The CGRP* receptor blocker erenumab shows sustained efficacy in reducing migraine frequency over 2 years in a difficult-to-treat patient population with episodic migraine who had failed 2–4 prior preventive treatments, an interim analysis of the LIBERTY** open-label extension study shows.
The phase III LIBERTY trial comprised two phases: a double-blind phase, whereby patients were randomized 1:1 to once-monthly subcutaneous erenumab 140 mg or placebo for 12 weeks, followed by an open-label phase in which all patients who completed the double-blind phase received erenumab for 3 years. Participants were 246 patients with episodic migraine (4–14 migraine days/month) who had previously failed 2–4 preventive treatments. [AHS 2020, 1st Jul session]
Primary analysis for the double-blind phase has been reported previously, showing that erenumab was effective in this patient population compared with placebo. The current 2-year interim results represent an analysis of erenumab efficacy at week 112 of the 3-year open-label treatment phase.
“Efficacy of erenumab was sustained throughout 2 years of treatment with erenumab 140 mg in a difficult-to-treat patient population,” the researchers reported.
Changes in mean monthly migraine days (MMD) from baseline were sustained through 2 years during the open-label phase: -3.7 days at 1 year and -4.2 days at 2 years, compared with a baseline of 9.2 days in the double-blind phase.
Specifically, the proportion of patients who achieved ≥50 percent reductions in MMD with erenumab remained stable (57.2 percent) through the 2nd year of open-label treatment, similar to what was observed during the first year.
Similarly, the ≥75 percent and ≥100 percent responder rates were also sustained over 2 years, at 30.6 percent and 16.2 percent, respectively, across all treatment groups.
The improvements were seen in the overall patient population during the open-label phase, regardless of whether the patients were previously assigned to erenumab or placebo in the double-blind phase.

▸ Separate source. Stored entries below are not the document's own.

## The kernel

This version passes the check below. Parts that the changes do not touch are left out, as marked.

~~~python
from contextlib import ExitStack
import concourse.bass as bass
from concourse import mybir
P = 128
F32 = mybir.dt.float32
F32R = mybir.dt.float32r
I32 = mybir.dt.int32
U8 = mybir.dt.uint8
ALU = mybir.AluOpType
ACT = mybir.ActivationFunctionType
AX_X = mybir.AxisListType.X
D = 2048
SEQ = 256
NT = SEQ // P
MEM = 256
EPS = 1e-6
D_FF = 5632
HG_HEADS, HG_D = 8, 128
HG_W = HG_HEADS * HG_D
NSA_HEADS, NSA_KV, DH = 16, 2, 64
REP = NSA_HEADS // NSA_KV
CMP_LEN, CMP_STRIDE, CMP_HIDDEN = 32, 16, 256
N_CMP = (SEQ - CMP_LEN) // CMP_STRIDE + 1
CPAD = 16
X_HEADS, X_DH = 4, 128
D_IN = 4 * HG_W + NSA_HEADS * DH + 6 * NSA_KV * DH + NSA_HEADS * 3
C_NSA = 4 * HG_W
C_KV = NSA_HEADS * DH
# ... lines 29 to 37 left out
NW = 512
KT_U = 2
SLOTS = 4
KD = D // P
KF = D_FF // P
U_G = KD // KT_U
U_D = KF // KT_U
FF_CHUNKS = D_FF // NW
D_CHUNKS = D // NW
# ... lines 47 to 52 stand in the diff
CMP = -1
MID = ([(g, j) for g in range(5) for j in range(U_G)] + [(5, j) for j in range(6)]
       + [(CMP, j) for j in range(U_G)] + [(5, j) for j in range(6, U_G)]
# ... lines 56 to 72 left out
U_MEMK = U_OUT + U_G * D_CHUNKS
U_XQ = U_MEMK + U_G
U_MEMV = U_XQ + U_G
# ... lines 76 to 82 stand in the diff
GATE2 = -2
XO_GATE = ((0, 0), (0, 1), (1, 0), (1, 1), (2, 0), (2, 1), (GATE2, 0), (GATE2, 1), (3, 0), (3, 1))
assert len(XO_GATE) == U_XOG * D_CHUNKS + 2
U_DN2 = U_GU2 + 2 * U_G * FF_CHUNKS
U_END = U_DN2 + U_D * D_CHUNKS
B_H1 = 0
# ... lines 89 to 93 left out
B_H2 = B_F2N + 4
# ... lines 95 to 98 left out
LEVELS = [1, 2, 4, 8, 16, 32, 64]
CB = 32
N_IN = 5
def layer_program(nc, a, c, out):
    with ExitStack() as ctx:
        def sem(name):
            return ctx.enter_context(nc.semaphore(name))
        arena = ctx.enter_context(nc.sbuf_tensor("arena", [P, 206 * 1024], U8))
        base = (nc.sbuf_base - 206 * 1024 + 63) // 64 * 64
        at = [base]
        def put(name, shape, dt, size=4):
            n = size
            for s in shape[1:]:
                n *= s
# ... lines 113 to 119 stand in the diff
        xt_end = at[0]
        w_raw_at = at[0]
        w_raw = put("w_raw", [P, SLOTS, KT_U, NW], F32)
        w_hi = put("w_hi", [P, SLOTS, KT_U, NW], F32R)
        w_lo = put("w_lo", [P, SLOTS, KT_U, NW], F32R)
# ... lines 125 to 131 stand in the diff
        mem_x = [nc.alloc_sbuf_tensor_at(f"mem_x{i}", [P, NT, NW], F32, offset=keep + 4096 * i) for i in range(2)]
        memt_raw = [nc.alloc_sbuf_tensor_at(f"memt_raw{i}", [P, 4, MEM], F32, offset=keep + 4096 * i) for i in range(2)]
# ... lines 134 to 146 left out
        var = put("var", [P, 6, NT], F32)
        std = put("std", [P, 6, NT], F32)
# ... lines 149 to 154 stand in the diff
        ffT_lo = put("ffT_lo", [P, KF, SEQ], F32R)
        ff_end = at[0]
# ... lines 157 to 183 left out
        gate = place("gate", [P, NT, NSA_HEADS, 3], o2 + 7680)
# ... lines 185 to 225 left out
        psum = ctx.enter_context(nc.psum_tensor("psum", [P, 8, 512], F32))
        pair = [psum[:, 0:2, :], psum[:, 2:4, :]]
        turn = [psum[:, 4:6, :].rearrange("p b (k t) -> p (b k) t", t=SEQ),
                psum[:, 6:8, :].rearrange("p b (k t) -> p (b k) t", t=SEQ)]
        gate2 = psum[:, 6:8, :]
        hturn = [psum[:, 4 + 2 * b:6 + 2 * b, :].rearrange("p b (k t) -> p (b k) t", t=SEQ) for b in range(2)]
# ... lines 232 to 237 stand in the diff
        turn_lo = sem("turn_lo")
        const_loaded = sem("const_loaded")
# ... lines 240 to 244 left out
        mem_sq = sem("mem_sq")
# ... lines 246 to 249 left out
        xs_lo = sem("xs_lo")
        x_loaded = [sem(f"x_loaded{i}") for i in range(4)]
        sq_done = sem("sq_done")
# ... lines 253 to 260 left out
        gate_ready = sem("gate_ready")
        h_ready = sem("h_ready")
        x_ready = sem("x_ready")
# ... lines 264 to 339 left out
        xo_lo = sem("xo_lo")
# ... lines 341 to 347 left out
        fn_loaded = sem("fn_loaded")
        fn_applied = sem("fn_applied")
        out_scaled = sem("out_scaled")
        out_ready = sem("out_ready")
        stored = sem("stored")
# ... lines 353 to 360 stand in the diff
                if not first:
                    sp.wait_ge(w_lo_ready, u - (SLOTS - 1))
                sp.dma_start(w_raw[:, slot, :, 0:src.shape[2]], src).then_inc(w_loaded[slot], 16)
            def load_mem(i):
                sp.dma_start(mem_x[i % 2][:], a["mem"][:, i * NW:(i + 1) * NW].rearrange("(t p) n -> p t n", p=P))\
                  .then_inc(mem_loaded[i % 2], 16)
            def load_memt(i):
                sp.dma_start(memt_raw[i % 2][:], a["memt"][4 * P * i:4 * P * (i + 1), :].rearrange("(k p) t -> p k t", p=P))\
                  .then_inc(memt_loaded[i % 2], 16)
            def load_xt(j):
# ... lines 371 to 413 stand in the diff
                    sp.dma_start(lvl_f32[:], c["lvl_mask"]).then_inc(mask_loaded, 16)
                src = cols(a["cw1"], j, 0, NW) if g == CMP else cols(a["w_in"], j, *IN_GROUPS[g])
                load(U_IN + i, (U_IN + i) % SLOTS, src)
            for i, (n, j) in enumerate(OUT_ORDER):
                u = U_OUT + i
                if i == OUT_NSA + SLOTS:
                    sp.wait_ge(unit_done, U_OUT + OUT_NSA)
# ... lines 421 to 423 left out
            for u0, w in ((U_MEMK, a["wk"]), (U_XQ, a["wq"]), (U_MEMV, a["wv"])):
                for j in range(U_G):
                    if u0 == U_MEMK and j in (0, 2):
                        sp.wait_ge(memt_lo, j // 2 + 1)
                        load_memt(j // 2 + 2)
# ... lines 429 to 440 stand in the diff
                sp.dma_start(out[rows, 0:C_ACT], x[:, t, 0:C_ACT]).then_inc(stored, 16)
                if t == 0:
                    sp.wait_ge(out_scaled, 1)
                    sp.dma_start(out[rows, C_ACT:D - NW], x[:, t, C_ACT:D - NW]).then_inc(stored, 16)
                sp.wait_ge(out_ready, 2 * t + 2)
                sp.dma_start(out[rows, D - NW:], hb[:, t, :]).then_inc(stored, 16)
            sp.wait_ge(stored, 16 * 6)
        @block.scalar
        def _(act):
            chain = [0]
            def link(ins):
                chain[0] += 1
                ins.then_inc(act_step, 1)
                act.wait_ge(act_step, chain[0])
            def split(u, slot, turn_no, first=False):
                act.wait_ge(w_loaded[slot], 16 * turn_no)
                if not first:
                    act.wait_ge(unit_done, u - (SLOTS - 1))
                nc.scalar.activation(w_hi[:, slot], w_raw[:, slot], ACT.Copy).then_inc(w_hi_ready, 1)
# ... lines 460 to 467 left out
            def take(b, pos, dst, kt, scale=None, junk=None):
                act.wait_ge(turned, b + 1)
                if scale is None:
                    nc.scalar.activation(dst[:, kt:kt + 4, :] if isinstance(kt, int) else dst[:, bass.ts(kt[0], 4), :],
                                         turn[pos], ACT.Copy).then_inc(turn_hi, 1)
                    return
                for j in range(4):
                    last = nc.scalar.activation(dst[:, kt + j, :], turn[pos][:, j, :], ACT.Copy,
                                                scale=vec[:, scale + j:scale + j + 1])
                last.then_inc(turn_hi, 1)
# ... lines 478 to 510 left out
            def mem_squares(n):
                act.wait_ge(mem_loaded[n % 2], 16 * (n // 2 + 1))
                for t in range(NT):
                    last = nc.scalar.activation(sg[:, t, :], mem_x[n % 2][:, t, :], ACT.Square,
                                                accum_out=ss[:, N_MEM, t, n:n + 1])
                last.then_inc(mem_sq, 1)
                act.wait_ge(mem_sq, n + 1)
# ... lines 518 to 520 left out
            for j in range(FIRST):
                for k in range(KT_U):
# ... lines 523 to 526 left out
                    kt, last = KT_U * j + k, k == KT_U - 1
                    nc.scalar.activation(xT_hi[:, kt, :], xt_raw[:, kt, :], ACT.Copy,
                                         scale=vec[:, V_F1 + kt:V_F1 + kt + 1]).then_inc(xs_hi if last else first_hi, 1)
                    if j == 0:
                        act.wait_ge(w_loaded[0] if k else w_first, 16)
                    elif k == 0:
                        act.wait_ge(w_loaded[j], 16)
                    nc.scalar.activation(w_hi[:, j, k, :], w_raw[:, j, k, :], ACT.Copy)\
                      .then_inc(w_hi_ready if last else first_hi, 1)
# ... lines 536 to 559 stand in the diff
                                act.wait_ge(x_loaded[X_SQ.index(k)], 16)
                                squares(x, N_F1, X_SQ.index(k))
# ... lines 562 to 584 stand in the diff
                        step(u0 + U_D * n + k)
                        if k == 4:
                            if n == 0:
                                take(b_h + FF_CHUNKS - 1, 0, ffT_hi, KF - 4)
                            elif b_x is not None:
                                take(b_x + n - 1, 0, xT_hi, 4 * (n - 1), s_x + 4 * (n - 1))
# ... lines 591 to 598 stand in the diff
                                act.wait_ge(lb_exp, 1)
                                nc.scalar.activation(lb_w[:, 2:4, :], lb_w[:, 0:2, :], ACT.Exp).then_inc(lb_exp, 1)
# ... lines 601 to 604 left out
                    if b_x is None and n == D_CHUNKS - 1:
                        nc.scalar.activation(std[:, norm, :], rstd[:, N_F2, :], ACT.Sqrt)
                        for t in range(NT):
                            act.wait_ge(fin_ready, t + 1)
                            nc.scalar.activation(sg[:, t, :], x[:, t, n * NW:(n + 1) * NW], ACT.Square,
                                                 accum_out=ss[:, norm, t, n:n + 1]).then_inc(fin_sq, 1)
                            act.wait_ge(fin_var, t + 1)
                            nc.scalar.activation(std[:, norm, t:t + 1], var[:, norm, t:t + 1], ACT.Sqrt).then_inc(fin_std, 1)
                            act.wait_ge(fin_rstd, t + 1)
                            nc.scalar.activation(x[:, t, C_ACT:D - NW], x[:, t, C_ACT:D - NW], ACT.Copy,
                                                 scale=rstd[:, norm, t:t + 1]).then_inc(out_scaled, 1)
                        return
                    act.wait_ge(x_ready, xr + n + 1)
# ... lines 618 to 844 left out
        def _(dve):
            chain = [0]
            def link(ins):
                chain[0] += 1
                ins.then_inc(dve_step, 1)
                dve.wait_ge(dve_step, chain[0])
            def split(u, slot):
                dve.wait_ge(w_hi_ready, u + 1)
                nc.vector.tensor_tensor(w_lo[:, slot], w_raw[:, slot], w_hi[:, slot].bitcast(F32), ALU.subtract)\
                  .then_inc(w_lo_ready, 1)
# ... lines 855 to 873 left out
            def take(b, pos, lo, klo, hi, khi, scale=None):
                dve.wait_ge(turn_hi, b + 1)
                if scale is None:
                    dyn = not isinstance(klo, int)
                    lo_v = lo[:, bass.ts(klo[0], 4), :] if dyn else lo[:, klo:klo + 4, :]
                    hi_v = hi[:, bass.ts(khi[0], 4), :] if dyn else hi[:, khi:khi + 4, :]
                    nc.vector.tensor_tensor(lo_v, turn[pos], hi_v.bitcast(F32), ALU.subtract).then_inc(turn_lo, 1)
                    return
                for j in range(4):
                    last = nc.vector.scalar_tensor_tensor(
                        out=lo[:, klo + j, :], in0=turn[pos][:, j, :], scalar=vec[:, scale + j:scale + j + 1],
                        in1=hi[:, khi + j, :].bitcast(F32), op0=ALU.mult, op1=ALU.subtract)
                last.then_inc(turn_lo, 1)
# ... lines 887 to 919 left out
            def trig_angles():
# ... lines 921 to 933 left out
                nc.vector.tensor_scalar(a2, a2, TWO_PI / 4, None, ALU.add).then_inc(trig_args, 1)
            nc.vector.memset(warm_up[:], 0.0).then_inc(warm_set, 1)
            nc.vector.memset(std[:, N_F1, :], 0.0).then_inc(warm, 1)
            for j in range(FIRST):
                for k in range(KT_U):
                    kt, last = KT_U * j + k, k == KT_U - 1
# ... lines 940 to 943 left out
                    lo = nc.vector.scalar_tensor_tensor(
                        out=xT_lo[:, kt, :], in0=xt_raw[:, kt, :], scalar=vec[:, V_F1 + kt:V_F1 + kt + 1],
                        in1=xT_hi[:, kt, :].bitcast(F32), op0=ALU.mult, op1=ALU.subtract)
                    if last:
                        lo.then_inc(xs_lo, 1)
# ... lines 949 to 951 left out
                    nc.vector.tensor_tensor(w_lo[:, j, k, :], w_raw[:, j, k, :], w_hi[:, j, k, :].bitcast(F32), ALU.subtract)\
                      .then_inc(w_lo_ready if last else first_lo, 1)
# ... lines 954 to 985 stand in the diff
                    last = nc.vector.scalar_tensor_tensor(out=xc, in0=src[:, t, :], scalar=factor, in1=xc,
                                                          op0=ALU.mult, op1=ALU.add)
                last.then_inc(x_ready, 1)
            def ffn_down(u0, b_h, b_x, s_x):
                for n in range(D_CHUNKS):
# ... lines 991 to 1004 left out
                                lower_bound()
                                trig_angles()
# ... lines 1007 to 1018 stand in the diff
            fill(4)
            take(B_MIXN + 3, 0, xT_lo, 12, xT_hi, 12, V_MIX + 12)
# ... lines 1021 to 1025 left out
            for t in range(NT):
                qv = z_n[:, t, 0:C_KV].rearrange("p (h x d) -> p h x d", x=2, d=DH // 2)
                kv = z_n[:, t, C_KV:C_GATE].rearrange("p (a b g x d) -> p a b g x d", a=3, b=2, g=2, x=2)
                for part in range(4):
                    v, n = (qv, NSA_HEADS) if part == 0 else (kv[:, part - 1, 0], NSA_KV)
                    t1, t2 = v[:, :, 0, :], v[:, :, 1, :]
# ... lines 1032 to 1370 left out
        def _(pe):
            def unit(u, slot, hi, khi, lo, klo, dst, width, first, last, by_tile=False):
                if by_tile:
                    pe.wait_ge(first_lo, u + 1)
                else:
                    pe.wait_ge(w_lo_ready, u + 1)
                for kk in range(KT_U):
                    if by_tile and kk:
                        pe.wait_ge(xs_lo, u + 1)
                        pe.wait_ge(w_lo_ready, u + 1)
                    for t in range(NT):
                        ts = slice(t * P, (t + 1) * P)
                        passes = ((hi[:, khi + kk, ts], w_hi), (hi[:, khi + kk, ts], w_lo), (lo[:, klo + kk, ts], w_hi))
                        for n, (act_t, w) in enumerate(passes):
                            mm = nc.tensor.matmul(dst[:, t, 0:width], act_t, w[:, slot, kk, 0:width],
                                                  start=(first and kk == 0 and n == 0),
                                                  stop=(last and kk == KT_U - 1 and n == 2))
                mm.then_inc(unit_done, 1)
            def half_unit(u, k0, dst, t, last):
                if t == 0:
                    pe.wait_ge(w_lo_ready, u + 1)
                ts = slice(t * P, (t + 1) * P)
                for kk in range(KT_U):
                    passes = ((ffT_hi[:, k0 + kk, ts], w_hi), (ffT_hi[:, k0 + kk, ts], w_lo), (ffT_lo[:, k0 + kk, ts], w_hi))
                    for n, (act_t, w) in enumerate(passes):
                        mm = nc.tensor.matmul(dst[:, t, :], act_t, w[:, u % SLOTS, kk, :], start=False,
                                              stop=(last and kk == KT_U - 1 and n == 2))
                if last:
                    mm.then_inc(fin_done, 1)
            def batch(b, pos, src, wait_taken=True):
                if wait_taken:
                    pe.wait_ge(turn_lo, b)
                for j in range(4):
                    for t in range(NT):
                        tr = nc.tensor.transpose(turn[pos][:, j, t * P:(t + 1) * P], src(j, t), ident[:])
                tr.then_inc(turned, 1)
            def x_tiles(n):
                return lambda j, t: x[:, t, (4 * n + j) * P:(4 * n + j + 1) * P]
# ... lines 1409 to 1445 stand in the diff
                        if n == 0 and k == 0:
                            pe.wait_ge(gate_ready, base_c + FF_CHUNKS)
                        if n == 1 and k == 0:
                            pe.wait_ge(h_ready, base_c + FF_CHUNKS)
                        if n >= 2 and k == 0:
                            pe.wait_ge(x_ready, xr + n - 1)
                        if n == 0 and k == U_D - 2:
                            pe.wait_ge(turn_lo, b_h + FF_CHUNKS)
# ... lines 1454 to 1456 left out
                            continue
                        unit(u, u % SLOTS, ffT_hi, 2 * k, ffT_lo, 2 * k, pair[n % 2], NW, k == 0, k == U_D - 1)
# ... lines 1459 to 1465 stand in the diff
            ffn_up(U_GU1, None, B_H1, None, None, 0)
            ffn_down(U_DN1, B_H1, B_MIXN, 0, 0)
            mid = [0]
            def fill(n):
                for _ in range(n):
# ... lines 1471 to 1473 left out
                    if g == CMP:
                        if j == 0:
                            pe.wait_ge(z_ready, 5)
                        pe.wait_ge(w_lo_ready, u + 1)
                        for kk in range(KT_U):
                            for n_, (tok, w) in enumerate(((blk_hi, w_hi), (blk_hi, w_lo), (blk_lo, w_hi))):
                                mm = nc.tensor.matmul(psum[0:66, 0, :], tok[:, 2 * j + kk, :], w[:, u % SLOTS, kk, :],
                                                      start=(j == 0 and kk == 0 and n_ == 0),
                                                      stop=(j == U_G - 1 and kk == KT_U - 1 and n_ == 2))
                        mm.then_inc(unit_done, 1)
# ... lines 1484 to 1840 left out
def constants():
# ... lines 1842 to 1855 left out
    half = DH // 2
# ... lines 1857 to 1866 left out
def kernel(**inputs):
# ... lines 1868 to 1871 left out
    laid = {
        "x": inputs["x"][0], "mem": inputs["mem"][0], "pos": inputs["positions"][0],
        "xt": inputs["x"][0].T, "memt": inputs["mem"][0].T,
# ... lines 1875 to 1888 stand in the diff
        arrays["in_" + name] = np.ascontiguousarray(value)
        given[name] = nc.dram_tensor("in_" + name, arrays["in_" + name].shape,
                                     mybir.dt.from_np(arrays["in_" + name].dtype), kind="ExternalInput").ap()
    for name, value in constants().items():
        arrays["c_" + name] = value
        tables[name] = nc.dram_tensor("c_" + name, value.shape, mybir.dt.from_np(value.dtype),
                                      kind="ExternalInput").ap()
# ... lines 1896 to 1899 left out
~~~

In addition, improvements in functional outcomes from baseline were consistent at week 112 during open-label treatment, as indicated by the Headache Impact Test (HIT-6; mean changes, -9.5) total score and Migraine Physical Function Impact Diary (MPFID; mean changes, -4.5 for physical impairment and -5.4 for everyday activities domains, respectively).
“Erenumab was well tolerated and no new safety signals were detected over the extended treatment period,” the researchers noted.
During the open-label phase, approximately 86.3 percent of the overall patient population experienced adverse events (AEs). Specifically, 82.2 percent occurred in patients continuing erenumab (ie, initially assigned to erenumab during the double-blind phase) and 90.2 percent in those initiating erenumab during open-label treatment (ie, previously on placebo).
After adjusting for exposure, the incidence rate of AEs was 198.0 per 100 patient-years in the overall population. The exposure-adjusted rate for serious AEs was 6.3 per 100 patient-years. AEs leading to discontinuation occurred in nine patients (3.8 percent). There were no deaths reported.
The most common AEs during open-label treatment were nasopharyngitis (33.9 per 100 patient-years), followed by influenza (10.3 per 100 patient-years) and back pain (6.6 per 100 patient-years).
“The 3-year open-label phase of the LIBERTY study is ongoing,” stated the researchers.